═══ Data provided ═══
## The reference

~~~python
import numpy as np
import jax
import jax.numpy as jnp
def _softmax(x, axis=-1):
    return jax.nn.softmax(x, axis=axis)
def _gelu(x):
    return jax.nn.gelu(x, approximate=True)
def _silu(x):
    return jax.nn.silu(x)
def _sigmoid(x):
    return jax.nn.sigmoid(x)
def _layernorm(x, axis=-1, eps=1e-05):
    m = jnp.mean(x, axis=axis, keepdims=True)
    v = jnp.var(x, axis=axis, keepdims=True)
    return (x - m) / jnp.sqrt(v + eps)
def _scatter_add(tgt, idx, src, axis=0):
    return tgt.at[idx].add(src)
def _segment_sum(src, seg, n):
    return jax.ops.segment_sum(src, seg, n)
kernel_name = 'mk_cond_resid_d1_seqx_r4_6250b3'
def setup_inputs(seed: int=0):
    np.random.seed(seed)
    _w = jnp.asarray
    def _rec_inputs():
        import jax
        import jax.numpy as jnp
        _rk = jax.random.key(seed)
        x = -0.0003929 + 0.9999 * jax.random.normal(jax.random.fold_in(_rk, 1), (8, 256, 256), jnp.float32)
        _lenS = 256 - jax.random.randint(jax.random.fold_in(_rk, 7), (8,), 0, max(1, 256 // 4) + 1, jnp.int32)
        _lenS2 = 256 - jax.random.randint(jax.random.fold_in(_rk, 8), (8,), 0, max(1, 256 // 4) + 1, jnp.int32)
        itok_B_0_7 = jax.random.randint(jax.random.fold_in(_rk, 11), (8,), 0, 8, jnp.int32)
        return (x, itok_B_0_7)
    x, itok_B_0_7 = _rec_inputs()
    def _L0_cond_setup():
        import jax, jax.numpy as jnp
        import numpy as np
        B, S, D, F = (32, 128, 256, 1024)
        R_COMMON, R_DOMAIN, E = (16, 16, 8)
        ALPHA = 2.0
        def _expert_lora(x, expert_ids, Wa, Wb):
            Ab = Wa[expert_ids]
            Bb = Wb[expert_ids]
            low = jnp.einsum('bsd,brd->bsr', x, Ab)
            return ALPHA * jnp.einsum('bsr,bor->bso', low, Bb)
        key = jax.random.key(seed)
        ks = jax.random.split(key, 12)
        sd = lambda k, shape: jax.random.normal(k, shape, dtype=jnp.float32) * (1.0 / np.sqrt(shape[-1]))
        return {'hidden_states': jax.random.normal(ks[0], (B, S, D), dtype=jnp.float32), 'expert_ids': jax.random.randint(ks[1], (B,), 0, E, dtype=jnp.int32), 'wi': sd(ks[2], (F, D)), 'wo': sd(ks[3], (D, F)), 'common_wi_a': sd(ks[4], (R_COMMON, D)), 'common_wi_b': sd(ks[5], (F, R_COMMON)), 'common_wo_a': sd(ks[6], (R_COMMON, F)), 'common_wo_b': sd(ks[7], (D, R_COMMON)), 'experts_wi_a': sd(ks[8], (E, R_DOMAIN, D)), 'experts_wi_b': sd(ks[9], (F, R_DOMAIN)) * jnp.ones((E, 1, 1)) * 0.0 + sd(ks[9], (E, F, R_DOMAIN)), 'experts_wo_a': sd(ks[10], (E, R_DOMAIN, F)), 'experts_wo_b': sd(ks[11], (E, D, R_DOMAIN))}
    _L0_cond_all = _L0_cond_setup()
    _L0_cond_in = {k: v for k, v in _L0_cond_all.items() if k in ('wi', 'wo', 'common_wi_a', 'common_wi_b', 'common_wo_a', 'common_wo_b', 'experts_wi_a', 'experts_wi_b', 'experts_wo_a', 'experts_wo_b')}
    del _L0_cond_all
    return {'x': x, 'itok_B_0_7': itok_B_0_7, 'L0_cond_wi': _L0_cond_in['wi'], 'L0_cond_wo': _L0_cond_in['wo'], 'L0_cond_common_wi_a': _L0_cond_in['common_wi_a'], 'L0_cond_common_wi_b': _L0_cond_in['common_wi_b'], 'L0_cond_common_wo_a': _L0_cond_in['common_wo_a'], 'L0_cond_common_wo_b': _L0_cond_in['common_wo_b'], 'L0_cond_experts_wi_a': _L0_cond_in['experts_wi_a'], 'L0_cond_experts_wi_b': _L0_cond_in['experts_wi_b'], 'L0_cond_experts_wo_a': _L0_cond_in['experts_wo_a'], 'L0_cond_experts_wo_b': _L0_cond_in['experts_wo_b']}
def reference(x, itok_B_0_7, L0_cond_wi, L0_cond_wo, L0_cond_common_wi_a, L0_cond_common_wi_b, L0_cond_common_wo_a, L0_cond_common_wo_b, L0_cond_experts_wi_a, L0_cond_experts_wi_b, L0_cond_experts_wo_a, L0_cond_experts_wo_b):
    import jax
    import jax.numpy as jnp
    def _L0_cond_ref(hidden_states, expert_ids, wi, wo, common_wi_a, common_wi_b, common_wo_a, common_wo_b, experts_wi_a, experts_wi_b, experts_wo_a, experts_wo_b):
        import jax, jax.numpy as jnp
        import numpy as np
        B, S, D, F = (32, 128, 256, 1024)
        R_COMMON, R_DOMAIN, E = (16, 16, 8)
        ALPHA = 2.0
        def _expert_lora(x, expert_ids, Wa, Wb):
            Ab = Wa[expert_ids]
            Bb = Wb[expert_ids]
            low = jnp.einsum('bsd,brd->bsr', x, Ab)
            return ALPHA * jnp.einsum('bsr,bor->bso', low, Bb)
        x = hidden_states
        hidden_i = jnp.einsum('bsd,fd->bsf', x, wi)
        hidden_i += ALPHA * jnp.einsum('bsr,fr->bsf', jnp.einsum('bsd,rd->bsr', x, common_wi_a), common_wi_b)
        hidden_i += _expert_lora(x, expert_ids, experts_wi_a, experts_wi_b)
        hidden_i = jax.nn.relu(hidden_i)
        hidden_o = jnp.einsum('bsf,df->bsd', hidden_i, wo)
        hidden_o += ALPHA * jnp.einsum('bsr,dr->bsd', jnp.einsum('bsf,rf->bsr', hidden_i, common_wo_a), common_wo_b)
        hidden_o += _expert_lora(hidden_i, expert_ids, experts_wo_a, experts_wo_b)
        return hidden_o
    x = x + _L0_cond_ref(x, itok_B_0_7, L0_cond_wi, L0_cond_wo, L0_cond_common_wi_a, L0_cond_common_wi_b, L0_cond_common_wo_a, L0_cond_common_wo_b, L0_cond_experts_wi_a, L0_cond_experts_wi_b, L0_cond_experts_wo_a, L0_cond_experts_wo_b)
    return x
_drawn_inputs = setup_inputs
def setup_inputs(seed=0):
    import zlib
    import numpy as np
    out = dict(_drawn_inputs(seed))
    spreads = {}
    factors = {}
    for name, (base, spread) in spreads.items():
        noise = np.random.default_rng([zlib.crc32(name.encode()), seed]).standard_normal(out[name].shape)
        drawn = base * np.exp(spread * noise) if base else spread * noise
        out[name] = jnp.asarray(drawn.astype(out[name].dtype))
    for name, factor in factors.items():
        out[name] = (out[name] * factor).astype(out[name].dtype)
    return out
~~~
═══
Work to complete —
The answer must be every line of the data that holds the word "factors".

Solution below —
    factors = {}
    for name, factor in factors.items():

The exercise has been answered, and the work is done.